Five crewmen are safe after an Air Station Sitka helicopter hoisted them from a stranded tug Wednesday, Mar. 2. The 100-foot Ocean Eagle was sailing through Sumner Strait, 80 miles southeast of Sitka, with a barge in tow when it ran aground on Mariposa Reef.

The Coast Guard response center in Juneau got a call from the Ocean Eagle at around 7:15 p.m. The tug was taking on water in the vessel’s engine room.

Lt. Ray Jamros and his helicopter crew were in Juneau Wednesday evening when the call came in. They had just medevaced an elderly woman from Haines.

“So we had gotten her to Juneau and we were planning on staying put in Juneau for the night because of the weather and then we got the call,” Jamros explained.

Southeast has been experiencing severe winter weather since late Sunday. Jamros and his crew left Juneau around 10:30 Wednesday night in difficult flying conditions.

“Most of the way down it was blowing snow,” Jamros said. “We couldn’t see much at all. It was essentially white-out conditions with turbulence the whole way down.”

Jamros said usually they’ll turn off the outside lights on the helicopter to improve visibility during a white-out.

Once they arrived at the stricken tug and barge, visibility improved

Jamros said it was obvious the tug had taken on water, but the Ocean Eagle’s five-man crew had moved to safety.

“They had put on survival suits, gotten onto the barge,” explained Jamros. “They found one of the container boxes on there that they were able to open up and take shelter in from the wind and the snow and the seas and they were all ready to go when we got there.”

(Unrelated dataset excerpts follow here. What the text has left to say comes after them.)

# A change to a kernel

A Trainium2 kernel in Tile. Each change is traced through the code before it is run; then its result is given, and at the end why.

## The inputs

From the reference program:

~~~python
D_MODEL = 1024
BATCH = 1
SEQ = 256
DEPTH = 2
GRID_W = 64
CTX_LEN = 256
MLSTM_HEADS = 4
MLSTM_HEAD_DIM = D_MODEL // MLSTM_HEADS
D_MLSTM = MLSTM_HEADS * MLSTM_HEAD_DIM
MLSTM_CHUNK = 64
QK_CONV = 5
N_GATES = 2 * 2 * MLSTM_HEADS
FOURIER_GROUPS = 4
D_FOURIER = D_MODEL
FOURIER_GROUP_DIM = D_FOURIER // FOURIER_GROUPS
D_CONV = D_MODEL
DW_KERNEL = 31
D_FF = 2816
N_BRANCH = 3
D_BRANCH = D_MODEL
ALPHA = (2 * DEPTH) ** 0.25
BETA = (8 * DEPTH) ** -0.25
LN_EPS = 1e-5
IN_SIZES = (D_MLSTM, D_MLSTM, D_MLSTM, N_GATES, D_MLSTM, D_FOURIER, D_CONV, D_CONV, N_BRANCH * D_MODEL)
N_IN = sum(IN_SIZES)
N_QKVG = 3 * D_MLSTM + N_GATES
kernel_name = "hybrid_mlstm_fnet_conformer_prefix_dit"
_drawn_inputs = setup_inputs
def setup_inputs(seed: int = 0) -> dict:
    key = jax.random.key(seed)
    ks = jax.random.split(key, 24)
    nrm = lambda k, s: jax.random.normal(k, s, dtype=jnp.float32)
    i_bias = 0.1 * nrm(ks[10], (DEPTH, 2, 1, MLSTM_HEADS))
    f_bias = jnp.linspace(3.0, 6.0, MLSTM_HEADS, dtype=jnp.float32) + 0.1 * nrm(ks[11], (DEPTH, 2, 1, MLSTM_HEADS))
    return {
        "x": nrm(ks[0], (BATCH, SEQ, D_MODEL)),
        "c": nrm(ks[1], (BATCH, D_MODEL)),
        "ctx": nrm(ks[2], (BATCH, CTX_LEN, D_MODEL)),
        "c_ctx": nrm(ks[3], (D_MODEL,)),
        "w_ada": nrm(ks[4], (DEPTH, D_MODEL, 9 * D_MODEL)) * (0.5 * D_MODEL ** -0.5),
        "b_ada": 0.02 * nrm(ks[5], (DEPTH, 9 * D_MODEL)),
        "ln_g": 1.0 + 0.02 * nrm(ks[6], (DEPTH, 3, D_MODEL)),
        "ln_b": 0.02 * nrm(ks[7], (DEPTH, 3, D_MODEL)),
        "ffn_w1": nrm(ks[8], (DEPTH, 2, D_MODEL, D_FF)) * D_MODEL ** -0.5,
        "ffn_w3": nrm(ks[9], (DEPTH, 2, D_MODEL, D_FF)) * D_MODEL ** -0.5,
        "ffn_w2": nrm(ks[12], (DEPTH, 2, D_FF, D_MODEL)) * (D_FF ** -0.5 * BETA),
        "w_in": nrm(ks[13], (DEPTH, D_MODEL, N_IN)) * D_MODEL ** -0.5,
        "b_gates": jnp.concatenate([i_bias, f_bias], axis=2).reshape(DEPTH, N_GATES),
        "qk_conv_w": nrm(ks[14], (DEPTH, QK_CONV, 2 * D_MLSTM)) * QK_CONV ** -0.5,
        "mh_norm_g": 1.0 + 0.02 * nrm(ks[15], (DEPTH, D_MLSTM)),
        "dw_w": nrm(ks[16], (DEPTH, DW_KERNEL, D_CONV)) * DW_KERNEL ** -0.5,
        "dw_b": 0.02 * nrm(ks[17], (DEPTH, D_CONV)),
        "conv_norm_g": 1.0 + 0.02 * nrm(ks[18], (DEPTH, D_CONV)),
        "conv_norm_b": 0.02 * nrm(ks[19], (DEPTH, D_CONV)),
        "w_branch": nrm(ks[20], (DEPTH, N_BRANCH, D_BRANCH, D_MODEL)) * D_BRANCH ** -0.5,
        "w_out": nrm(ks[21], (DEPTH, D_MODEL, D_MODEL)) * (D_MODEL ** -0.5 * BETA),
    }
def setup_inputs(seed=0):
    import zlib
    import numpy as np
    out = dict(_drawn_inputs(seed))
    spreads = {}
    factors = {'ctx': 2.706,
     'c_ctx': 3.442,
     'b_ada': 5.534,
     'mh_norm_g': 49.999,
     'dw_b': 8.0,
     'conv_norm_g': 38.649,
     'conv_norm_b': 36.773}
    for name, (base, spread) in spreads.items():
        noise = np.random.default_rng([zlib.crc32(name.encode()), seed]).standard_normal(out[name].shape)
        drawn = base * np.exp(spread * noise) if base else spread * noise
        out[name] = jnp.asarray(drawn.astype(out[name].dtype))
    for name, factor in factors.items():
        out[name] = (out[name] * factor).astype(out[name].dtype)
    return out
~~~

The crewmen were hoisted aboard the helicopter for the return flight to Sitka. Again, Jamros said the weather proved uncooperative.

“The whole way back to Sitka was also white-out conditions until we got back into Sitka Sound, we could see the lights of the town here,” said Jamros.

The status of the Ocean Eagle remains uncertain. In most vessel groundings, the Coast Guard returns the next day to do a flyover and look for oil or other fuel spills, but Jamros said continued bad weather on Thursday prevented a flight back to Sumner Strait. 

According to a Coast Guard press release, there is an estimated  110,000 gallons of diesel fuel between the tug and barge.
The Ocean Eagle and barge refloated and drifted to Alvin Cove at approximately 3 a.m. Thursday morning (3-2-17).  

The Coast Guard Cutter Liberty arrived on scene at 7:30 a.m. with pollution response equipment. The Coast Guard Cutter Maple arrived shortly thereafter. Both cutters remain on scene looking for signs of pollution and verifying nearby aids to navigation.

Commercial tugs contracted by the Ocean Eagle’s owner are also now on scene to dewater, effect repairs and mitigate potential pollution.